Yes, it was, wasn’t it, Blackstone agreed silently.
He wondered why he kept giving in to the urge to snipe at Walsh. It wasn’t as if he didn’t like the man. He did like him. Perhaps, despite the Major’s weakness for the bottle, he even admired him.
He was sure that if they’d been sergeants in India together—or both inspectors in Scotland Yard—they’d have got on famously. But the problem was, they hadn’t been either of those things. They weren’t equals, nor were ever likely to be—and somehow the upper classes always brought out the worst in Blackstone.
‘You’re quite right,’ he said aloud. ‘The remark was uncalled for, and I apologize for it.’
‘Don’t give it another thought,’ Walsh said—and sounded as if he meant it. ‘As a matter of fact, you may be right. Possibly we do all have a few screws loose. But I was talking about the fact that it’s sometimes very hard to give up India. It’s like a drug.’ He paused. ‘You were there yourself, weren’t you? Surely you know what I’m talking about.’
‘We were in two different countries,’ Blackstone told him. ‘When you talk about the effect your India could have on a man, what you mean is the effect it could have on an officer. I was in the ranks myself.’
‘And was that so very different?’
‘There was a world of difference.’
‘So what did it mean to the common soldier?’
‘It meant heat and dust. It meant the possibility of dying of a particularly nasty disease he’d never have caught if he’d stayed at home. It meant—’
‘Damn!’ Walsh said, patting his pocket. ‘Damn and blast!’
‘Something the matter?’ Blackstone asked. ‘Is the truth a little too close for comfort?’
‘What?’ Walsh said distractedly.
‘The truth?’ Blackstone repeated, suspecting that he was being unfair to Walsh again, yet unable to restrain himself. ‘Was it too close for comfort?’
‘Oh, I see what you mean,’ the Major said. ‘No, it’s nothing like that. Fact is, I seem to have lost my cheroots. Must have left the damn things on the train. Dashed annoying. But let’s get back to the lot of the common soldier in India. Surely there must have been something that the other ranks liked about the country?’

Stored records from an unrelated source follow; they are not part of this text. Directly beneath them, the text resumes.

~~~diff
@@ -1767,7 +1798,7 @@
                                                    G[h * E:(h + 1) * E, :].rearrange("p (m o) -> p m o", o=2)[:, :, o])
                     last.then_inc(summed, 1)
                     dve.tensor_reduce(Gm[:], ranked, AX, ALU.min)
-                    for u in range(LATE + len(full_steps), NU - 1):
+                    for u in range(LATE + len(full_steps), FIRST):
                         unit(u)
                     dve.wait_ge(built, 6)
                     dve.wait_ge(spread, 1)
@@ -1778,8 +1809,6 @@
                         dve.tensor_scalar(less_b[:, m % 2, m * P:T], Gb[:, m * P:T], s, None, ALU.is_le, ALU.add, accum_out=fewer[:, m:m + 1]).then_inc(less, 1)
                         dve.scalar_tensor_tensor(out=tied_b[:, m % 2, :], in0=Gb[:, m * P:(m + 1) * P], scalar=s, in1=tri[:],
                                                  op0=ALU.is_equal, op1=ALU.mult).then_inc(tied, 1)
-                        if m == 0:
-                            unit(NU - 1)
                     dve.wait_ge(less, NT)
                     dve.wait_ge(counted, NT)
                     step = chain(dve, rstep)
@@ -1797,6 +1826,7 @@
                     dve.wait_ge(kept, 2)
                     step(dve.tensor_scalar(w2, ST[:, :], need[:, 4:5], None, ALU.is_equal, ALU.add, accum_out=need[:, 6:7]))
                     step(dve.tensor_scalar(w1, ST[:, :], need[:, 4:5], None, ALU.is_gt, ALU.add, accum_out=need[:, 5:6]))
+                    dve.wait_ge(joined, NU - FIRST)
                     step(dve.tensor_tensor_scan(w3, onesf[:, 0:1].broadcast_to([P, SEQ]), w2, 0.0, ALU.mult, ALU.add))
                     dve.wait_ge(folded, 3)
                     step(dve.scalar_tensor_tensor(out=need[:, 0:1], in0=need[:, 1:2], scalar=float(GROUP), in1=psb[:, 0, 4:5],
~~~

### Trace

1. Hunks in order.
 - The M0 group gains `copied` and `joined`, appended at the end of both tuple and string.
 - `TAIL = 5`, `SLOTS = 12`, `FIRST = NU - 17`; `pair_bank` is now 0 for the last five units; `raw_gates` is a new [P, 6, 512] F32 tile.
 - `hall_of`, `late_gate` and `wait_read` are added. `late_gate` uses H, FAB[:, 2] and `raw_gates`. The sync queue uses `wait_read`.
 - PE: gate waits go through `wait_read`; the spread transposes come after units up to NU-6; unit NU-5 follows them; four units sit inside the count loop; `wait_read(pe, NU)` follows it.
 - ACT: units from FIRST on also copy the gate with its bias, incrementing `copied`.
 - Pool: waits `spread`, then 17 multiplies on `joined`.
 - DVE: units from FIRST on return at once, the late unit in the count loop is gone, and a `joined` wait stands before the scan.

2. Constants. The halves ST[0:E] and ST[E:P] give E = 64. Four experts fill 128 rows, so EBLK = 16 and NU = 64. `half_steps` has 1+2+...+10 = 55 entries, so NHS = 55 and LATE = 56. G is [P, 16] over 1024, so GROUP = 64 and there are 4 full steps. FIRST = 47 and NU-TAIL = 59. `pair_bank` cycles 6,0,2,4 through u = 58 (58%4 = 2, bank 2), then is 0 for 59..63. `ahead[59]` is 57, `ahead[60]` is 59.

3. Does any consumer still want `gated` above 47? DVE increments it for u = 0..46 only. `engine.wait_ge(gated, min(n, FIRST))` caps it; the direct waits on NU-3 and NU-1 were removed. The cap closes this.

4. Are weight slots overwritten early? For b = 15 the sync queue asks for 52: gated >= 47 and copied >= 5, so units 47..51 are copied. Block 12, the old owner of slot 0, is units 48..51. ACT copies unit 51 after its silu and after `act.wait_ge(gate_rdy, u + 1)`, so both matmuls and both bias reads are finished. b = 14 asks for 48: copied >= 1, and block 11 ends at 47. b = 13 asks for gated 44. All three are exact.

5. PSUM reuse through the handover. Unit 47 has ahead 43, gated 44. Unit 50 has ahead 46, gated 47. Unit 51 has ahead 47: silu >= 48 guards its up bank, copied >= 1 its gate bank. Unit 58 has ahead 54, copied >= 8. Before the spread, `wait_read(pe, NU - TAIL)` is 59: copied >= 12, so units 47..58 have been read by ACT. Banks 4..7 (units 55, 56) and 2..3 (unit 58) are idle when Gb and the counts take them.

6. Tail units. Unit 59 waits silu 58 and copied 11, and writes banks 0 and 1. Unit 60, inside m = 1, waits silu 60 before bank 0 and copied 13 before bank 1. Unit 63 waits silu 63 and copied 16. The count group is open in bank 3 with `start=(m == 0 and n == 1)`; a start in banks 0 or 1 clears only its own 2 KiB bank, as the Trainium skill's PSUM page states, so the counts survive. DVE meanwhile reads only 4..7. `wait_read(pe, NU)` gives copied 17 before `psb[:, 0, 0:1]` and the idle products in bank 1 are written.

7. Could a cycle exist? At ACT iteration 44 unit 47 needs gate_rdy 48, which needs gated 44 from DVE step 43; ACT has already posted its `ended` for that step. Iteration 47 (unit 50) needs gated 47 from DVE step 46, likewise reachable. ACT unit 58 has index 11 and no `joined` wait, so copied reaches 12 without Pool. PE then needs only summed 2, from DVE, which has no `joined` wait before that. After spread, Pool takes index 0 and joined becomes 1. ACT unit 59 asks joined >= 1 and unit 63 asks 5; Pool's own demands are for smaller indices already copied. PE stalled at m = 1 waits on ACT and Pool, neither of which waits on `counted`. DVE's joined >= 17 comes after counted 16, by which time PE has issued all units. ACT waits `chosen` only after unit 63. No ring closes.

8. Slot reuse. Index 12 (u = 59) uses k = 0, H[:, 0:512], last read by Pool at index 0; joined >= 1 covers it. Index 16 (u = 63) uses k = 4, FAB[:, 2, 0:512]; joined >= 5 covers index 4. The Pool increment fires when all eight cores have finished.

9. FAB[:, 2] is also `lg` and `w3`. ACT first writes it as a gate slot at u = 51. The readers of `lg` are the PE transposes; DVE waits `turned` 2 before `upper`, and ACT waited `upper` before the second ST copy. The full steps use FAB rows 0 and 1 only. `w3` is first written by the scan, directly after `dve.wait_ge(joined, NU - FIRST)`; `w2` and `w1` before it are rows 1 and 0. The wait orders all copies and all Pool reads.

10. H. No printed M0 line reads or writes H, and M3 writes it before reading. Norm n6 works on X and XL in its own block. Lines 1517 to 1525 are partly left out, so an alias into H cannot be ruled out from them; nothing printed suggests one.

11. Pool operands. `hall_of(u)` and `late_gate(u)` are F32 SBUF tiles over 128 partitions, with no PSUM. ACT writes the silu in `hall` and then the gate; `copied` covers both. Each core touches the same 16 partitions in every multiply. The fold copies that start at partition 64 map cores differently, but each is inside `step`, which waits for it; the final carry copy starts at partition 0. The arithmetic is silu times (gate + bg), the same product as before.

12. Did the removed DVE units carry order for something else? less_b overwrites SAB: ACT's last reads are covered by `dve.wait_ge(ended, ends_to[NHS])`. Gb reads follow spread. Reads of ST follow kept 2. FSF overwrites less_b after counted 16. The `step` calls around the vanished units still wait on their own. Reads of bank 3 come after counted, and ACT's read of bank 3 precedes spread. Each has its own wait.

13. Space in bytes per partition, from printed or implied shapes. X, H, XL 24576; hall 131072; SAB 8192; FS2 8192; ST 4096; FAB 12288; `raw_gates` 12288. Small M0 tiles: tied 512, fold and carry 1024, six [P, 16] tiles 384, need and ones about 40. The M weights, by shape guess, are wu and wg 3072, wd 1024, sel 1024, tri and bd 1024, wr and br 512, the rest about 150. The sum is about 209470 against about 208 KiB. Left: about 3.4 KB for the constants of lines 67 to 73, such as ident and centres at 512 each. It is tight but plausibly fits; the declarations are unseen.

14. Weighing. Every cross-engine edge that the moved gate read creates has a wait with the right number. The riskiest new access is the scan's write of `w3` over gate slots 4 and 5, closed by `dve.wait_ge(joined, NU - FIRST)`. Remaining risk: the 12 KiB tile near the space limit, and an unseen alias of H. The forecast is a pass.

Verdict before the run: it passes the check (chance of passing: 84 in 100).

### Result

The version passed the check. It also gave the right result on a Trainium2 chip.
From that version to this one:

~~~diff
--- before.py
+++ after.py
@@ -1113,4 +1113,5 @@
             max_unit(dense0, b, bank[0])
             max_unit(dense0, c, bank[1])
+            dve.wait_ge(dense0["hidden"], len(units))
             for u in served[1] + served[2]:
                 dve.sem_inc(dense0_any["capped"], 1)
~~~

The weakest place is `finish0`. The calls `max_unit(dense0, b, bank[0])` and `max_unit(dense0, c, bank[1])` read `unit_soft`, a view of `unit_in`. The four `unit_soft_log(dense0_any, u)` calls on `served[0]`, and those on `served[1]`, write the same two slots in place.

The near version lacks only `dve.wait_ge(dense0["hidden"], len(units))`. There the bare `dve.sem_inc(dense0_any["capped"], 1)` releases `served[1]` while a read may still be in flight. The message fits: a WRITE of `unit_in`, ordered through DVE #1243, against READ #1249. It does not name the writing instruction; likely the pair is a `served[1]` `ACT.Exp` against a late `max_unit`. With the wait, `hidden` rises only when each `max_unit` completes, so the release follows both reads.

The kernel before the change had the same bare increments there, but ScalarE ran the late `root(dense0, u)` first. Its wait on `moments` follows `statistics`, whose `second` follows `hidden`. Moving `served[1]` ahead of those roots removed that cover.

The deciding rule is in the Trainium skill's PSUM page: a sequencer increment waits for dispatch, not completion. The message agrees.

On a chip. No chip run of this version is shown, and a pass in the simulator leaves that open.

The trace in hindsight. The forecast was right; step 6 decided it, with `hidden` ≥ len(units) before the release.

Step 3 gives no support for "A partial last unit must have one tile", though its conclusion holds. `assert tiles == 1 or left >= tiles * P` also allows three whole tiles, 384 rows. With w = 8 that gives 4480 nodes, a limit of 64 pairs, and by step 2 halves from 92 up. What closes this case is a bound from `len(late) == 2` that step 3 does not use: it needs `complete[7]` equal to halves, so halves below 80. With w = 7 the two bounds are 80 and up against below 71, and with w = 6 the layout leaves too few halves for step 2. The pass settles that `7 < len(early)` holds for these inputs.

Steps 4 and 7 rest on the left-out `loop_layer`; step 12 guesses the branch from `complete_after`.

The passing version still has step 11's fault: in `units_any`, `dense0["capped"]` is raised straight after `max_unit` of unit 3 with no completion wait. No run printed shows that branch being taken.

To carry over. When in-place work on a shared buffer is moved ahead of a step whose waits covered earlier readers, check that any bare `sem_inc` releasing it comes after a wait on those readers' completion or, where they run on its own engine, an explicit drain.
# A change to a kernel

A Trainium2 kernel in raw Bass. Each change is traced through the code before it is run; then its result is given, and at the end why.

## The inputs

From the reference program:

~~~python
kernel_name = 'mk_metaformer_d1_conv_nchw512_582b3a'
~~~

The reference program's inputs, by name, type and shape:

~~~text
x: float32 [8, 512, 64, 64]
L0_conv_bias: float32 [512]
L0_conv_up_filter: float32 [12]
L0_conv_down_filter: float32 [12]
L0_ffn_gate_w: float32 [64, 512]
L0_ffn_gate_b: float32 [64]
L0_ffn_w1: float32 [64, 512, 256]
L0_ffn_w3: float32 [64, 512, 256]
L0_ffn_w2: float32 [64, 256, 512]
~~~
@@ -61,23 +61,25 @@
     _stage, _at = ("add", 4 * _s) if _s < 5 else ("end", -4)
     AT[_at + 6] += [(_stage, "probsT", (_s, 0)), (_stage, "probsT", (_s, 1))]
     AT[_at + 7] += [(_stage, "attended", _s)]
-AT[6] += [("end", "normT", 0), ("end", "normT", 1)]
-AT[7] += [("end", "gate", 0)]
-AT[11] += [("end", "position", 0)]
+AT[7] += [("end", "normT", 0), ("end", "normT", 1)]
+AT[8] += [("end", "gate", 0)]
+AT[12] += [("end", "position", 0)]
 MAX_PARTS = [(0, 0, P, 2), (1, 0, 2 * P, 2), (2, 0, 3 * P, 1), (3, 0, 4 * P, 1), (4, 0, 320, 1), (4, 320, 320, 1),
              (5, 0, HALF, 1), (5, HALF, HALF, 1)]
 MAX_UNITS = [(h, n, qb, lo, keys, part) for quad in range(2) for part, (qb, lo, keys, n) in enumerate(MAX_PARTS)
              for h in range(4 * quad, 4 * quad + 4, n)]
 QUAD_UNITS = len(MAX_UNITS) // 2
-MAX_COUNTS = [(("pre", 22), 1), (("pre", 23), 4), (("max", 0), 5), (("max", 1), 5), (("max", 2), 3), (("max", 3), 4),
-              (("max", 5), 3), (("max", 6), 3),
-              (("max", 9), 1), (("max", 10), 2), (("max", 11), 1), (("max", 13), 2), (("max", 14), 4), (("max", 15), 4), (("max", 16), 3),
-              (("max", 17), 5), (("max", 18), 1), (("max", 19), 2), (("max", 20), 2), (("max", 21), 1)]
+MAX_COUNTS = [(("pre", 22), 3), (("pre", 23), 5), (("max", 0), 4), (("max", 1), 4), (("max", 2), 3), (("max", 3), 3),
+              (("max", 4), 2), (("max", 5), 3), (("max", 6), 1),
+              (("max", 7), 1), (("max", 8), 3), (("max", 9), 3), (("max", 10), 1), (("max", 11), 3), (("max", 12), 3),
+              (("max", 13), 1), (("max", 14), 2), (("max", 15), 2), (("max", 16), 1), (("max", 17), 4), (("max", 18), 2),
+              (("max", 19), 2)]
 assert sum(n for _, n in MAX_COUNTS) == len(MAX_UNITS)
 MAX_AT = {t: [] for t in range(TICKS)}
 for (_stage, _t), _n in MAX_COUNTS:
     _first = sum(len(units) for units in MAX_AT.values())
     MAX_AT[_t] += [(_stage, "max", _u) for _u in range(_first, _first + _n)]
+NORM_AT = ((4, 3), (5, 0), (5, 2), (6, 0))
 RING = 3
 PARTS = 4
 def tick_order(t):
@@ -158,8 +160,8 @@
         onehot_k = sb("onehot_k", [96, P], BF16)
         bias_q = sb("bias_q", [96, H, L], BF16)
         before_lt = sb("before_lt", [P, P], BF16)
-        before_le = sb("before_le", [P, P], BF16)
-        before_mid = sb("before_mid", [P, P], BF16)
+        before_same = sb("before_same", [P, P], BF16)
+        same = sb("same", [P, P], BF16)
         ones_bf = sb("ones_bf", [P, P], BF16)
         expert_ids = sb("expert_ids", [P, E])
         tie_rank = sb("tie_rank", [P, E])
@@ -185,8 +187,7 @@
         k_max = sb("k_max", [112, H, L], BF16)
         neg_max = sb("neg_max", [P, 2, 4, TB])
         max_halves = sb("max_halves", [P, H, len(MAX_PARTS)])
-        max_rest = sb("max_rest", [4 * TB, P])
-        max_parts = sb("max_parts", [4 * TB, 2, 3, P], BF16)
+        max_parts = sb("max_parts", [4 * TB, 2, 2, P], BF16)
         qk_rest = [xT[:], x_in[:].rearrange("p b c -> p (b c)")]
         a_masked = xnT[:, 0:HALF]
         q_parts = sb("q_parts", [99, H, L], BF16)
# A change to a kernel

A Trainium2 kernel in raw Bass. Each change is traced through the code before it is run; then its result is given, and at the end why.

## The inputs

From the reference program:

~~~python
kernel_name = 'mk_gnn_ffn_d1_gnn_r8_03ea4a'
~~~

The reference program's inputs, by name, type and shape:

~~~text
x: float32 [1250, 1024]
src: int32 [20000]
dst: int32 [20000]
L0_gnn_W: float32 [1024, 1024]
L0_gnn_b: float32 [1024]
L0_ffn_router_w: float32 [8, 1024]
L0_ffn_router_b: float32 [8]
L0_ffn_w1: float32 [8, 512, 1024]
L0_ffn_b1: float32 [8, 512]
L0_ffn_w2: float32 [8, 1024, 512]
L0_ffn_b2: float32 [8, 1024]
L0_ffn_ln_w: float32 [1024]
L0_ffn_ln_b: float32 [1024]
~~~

‘There was. They liked kicking the Indians around. But if they ever stopped to think about it—and a few of them did eventually—they realized being a ‘nigger’ is nothing to do with the colour of your skin.’
‘Come again?’ Walsh said.
‘They’d been the ‘niggers’ once themselves—back in England. And when they finally returned to the mother country—if they lived that long—they’d be the ‘niggers’ again.’
‘How cynical you can sound. You’re not some kind of radical, are you?’
‘No. I’m a policeman. And if a policeman is to do his job properly, he has to look at things as they are, rather than as he’d like them to be. Tell me about the India you and your fellow officers knew.’
‘If you were very rich, then I don’t suppose it was much different to being at home,’ Walsh said. But if your family was only moderately prosperous—as mine was—you suddenly found yourself living like a king. You could employ all the servants you wanted to. You could play polo to your heart’s desire. Birth still mattered—a lord’s a lord wherever he is—but it didn’t matter as much as rank.’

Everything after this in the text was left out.